At last they stopped. Paul got out, helped her down and paid the driver. She found herself staring at a narrow doorway in a tall narrow house. Paul knocked and a few seconds later the door was opened by a woman in a blue apron with bare arms as muscular as a man’s and a cloud of fine dark hair lightly streaked with grey. This was Madame Drouet. She greeted Paul with obvious delight, Elinor with considerably more reserve, then led the way upstairs, her broad backside swaying massively from side to side under a dark blue skirt. A caryatid’s backside, Elinor thought — not that you ever saw such a thing — built to hold up the world.

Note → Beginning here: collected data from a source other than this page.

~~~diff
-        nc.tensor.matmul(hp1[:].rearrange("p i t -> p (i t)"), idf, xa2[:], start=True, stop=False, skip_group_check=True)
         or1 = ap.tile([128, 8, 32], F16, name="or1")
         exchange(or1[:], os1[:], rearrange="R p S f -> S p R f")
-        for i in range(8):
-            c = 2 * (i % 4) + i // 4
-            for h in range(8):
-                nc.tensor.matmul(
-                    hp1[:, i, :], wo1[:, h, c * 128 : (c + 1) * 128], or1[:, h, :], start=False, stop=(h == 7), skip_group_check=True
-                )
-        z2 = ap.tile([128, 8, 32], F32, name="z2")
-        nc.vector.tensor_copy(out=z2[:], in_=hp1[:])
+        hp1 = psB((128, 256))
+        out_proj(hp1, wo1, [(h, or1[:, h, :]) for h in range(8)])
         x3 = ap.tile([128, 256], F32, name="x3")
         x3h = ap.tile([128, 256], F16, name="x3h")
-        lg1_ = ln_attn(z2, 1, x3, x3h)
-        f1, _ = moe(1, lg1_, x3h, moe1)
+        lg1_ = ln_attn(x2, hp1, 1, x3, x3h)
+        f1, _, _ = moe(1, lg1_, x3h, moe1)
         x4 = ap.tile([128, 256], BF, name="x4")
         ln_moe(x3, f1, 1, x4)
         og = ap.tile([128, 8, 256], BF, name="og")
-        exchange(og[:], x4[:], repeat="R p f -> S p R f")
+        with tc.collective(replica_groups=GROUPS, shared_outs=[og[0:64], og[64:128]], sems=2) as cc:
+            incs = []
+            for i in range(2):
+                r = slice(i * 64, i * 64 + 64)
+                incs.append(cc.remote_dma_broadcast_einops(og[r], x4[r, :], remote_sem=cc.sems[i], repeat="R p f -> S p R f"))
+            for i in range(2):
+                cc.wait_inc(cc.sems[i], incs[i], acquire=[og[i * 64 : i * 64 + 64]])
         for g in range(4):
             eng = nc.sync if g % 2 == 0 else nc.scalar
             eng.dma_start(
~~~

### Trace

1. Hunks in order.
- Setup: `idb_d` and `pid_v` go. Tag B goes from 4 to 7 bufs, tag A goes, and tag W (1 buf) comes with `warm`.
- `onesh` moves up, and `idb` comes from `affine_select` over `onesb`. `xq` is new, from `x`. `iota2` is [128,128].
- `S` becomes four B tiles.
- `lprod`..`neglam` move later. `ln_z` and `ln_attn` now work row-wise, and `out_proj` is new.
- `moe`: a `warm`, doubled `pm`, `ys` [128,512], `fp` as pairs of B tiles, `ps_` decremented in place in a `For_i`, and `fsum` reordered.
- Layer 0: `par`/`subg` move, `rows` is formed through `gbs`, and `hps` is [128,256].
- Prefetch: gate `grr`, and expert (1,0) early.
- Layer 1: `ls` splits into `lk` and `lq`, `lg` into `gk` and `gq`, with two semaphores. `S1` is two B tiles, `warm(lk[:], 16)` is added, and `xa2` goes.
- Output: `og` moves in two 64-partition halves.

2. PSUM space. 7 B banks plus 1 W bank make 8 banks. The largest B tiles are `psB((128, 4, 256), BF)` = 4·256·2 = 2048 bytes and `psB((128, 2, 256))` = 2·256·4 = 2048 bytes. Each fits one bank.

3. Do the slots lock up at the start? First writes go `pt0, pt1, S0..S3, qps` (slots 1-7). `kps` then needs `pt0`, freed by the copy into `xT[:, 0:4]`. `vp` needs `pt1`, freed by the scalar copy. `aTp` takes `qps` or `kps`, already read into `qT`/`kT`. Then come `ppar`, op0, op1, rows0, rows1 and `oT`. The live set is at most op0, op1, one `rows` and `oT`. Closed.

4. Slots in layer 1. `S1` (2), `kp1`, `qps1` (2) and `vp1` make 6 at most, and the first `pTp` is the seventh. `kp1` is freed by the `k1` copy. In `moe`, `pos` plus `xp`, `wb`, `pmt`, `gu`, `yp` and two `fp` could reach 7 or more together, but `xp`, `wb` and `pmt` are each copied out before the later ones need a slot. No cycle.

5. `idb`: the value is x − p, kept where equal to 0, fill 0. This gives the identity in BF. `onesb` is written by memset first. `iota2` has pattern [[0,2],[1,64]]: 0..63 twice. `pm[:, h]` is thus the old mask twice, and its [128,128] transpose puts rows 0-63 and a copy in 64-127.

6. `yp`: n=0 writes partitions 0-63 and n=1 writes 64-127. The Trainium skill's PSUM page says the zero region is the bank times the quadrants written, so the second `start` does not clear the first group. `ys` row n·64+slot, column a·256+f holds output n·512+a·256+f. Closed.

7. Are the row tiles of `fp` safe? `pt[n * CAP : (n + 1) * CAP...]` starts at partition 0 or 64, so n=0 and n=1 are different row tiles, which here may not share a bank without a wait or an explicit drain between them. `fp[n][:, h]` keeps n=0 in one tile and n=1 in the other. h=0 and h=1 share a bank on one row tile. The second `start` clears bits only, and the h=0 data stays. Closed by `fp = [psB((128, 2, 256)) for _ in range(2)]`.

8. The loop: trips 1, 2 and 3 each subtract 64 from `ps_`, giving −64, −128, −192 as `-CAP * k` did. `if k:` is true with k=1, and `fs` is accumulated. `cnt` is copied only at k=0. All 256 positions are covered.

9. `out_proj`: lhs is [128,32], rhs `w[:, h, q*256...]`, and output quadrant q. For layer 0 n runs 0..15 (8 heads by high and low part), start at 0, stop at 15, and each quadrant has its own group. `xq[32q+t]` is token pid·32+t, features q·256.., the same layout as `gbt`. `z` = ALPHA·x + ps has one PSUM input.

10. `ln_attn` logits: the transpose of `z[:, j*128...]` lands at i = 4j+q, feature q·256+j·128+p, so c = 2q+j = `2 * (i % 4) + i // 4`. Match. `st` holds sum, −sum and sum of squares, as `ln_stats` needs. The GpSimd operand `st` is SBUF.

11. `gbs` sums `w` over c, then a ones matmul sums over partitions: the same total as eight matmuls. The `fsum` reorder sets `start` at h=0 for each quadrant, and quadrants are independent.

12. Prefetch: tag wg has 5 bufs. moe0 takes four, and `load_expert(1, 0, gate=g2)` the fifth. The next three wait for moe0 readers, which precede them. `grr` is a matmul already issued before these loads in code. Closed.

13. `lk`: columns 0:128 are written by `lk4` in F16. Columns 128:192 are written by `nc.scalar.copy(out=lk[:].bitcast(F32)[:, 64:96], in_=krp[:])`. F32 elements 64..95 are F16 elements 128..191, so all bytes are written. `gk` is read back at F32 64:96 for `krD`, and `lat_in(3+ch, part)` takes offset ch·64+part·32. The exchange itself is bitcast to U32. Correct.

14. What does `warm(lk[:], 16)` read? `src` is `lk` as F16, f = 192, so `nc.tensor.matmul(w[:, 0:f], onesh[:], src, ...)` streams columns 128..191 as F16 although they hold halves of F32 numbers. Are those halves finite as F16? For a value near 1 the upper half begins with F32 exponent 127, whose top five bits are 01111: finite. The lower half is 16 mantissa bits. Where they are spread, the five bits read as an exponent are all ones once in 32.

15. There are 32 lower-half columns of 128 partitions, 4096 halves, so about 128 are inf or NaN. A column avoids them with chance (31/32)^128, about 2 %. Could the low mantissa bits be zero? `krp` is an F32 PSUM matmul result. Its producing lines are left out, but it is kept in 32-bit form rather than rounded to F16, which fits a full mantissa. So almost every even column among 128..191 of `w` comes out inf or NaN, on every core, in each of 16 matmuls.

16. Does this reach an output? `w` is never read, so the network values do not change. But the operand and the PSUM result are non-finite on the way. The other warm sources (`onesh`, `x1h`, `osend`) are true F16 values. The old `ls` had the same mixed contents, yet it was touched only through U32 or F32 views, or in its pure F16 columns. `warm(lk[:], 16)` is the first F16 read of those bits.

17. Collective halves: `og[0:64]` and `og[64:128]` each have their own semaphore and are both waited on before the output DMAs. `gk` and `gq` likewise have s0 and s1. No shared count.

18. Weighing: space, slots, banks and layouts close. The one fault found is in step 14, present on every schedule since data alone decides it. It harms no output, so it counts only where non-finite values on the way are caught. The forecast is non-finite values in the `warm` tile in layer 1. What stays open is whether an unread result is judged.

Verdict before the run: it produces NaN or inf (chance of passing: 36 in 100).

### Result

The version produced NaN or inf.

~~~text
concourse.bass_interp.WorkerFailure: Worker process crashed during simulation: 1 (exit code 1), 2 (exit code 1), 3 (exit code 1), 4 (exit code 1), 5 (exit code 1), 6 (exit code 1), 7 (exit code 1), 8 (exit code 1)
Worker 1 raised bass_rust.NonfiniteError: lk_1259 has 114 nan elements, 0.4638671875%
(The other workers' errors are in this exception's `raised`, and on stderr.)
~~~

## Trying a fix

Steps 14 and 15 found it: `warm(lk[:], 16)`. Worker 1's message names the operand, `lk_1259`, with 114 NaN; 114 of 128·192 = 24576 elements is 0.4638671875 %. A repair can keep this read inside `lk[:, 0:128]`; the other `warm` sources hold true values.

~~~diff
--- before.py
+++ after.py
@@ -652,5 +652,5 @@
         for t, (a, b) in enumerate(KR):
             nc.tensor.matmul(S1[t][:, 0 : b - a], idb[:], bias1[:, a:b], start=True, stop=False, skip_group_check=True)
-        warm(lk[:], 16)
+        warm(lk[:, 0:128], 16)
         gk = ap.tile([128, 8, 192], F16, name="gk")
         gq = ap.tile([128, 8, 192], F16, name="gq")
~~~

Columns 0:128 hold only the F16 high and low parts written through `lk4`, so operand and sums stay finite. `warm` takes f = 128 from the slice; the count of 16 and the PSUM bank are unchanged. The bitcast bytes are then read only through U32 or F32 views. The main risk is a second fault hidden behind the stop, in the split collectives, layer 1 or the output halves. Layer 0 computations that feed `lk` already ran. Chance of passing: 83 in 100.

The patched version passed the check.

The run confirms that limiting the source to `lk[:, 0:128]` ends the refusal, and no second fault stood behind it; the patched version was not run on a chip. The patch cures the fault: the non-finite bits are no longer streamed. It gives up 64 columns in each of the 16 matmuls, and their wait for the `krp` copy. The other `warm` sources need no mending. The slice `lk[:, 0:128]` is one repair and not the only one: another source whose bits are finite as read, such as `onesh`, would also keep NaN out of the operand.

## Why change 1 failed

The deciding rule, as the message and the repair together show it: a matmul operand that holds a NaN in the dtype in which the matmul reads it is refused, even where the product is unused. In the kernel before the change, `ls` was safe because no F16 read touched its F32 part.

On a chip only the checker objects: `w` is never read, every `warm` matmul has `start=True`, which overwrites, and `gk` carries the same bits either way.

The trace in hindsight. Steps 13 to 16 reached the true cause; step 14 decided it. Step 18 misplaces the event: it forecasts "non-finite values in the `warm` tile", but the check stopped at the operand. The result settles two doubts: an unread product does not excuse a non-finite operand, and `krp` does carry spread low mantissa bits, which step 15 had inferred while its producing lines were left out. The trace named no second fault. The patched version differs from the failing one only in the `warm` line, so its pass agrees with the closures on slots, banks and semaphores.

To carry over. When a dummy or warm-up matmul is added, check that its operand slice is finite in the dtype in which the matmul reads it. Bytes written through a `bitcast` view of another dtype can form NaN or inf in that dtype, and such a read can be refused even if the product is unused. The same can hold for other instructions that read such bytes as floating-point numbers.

Her room — their room? — was right at the top of the house. The doors to the other rooms stood open and seemed to be storerooms, as far as she could tell. She glimpsed a mattress propped against the wall, and a dolls’ house with two green bay trees painted on either side of the front door. Madame Drouet stopped, turned the stable latch and opened the door on to a white-painted room that was full of light. Elinor went straight to the window. Far below was a narrow back garden, but she was looking out over angled roofs and attic windows. Turning back into the room, she saw a big bed — a bed that seemed to be getting bigger by the minute — a chair with a rush seat, a marble-topped table with a blue-and-white bowl and jug, and a wardrobe with a tarnished mirror set into the door.
‘It’s lovely’ she said, in English.
Paul translated, but it wasn’t necessary. Madame Drouet’s face had already cracked into a smile. ‘I hope you will be very happy here.’
As she spoke a shaft of sunlight reached the brass knobs on the bed, and they winked, knowingly, at Elinor. She had a vague, but vivid, sense that the room was more than a room, that it contained her future. Madame Drouet was still smiling. She likes it that we’re not married, Elinor thought. She likes the idea of illicit sex on the top floor of her house, or perhaps she likes the idea of Paul having illicit sex in her house. Madame Drouet closed the door, still smiling, and, like the Cheshire Cat, seemed to leave her smile hanging in the air after the rest of her had gone.